Extracted records:
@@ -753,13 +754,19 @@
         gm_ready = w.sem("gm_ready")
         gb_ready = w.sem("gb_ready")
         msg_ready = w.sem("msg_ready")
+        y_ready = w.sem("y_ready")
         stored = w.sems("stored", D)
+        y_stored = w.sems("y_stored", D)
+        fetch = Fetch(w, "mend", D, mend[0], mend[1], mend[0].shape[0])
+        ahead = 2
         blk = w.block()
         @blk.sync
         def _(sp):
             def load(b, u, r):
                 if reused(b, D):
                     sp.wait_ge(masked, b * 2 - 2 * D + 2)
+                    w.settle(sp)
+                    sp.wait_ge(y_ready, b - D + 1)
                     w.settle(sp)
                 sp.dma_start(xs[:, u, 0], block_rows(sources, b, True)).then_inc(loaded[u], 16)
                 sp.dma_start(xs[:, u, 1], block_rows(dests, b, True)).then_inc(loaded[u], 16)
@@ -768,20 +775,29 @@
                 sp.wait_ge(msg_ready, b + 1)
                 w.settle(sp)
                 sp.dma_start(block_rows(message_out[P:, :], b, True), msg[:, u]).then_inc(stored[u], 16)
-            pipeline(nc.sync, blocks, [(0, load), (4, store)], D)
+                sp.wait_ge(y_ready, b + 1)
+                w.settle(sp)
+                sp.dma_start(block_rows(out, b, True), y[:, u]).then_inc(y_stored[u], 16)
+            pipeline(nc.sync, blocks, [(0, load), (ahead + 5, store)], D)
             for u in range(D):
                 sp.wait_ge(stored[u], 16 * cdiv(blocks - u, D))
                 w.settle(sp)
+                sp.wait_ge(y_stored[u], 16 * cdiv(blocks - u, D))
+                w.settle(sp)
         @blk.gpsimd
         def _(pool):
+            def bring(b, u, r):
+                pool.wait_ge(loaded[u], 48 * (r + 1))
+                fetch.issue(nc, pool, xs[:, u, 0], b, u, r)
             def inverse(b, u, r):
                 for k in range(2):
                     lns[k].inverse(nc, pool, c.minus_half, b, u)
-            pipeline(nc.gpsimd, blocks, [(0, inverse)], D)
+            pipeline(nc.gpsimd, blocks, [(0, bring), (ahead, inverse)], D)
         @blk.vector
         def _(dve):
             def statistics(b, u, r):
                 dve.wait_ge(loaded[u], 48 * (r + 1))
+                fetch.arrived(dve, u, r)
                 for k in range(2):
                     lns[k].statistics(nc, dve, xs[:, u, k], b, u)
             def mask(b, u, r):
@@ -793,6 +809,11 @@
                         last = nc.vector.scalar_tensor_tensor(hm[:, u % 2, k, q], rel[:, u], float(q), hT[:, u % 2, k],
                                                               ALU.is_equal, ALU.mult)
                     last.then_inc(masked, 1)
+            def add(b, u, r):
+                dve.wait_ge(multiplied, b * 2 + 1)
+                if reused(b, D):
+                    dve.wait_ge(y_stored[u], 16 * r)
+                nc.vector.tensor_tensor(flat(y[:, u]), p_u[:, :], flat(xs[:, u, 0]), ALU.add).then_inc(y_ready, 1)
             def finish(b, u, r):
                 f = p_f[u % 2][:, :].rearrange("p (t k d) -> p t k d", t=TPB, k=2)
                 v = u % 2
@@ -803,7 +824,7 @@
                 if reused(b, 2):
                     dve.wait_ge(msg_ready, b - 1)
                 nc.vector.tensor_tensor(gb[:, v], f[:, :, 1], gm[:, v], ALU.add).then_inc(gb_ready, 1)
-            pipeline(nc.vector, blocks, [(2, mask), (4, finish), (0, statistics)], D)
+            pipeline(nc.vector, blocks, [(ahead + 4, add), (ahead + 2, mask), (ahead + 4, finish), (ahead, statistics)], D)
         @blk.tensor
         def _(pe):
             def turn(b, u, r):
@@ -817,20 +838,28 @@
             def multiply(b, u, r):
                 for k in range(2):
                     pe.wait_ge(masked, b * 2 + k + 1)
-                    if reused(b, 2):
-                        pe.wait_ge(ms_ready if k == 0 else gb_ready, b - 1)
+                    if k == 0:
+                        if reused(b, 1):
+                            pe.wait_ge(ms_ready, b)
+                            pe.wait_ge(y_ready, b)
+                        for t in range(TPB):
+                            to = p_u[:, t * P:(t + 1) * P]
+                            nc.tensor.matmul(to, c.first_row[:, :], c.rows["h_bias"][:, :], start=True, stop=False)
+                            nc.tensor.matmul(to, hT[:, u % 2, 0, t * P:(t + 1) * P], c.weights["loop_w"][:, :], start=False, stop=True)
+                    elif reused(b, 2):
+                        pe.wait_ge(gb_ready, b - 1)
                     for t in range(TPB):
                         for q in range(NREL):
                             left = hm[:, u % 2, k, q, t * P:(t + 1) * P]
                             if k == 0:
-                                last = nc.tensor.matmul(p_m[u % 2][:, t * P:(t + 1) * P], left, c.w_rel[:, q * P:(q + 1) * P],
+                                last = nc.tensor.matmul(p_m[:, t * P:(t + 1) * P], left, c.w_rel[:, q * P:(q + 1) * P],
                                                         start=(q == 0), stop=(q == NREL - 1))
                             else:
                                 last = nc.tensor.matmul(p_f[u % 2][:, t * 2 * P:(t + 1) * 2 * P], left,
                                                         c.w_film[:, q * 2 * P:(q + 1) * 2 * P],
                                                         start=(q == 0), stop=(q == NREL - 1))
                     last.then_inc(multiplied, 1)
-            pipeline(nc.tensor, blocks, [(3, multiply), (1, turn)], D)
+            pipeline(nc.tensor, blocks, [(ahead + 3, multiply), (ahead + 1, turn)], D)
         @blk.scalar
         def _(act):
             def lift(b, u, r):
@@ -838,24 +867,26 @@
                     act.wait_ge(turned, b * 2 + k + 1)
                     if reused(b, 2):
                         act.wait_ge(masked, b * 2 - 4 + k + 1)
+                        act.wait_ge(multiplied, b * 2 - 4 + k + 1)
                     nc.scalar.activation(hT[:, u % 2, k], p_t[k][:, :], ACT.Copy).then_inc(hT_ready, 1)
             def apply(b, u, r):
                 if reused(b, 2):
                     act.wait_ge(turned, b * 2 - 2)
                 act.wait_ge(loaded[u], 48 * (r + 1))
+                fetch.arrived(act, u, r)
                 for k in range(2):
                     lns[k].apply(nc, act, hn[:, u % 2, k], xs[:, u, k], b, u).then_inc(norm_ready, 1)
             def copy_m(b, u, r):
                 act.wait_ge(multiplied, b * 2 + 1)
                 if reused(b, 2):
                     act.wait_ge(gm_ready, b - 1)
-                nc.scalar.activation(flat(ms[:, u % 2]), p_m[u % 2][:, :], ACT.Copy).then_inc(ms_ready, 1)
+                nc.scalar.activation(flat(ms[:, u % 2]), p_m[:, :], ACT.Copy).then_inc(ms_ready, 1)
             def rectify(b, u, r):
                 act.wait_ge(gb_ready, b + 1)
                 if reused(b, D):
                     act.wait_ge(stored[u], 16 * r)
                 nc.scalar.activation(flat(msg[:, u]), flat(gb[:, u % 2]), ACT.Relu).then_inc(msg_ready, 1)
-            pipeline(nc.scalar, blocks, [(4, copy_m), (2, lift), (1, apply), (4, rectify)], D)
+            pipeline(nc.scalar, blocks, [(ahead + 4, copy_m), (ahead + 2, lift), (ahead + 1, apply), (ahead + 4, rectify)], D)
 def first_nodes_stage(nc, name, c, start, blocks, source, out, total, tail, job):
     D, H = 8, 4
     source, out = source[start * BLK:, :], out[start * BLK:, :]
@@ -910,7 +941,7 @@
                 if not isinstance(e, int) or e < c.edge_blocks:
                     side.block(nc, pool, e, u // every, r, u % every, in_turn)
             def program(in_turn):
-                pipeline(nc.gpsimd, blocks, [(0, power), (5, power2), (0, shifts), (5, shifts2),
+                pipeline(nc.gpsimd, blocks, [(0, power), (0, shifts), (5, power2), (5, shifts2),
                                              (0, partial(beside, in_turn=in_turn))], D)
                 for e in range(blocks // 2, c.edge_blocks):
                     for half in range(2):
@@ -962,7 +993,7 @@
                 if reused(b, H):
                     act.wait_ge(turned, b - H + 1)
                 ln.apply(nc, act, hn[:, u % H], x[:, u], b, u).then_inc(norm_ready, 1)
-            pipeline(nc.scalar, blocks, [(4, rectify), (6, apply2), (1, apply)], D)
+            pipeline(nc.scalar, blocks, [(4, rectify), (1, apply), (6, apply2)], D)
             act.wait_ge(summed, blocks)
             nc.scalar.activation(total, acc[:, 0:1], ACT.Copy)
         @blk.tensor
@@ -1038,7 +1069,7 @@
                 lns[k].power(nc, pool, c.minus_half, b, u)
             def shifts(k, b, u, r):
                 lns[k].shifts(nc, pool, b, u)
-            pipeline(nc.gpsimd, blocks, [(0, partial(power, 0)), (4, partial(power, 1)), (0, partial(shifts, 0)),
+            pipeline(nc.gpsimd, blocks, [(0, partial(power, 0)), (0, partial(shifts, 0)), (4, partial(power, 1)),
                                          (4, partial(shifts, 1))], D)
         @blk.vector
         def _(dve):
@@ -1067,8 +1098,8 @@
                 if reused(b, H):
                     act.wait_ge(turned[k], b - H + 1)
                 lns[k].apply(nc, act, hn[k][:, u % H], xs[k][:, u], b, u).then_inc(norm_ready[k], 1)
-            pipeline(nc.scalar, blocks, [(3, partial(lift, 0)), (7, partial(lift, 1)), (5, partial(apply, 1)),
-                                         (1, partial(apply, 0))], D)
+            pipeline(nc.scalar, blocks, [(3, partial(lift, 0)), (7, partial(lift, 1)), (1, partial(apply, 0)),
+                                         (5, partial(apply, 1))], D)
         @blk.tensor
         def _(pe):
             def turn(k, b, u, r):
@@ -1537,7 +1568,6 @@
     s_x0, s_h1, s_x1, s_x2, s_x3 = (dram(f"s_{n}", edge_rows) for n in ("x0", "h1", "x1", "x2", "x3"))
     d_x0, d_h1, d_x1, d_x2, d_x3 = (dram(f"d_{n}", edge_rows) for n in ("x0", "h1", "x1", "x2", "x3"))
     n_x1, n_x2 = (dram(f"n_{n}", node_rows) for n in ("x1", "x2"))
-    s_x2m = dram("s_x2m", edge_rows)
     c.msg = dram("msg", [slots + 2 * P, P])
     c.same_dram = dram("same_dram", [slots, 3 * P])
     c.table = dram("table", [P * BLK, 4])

Requirement:
Looking at the records, state how many lines contain "total" and write nothing besides that number.

Output for this task:
2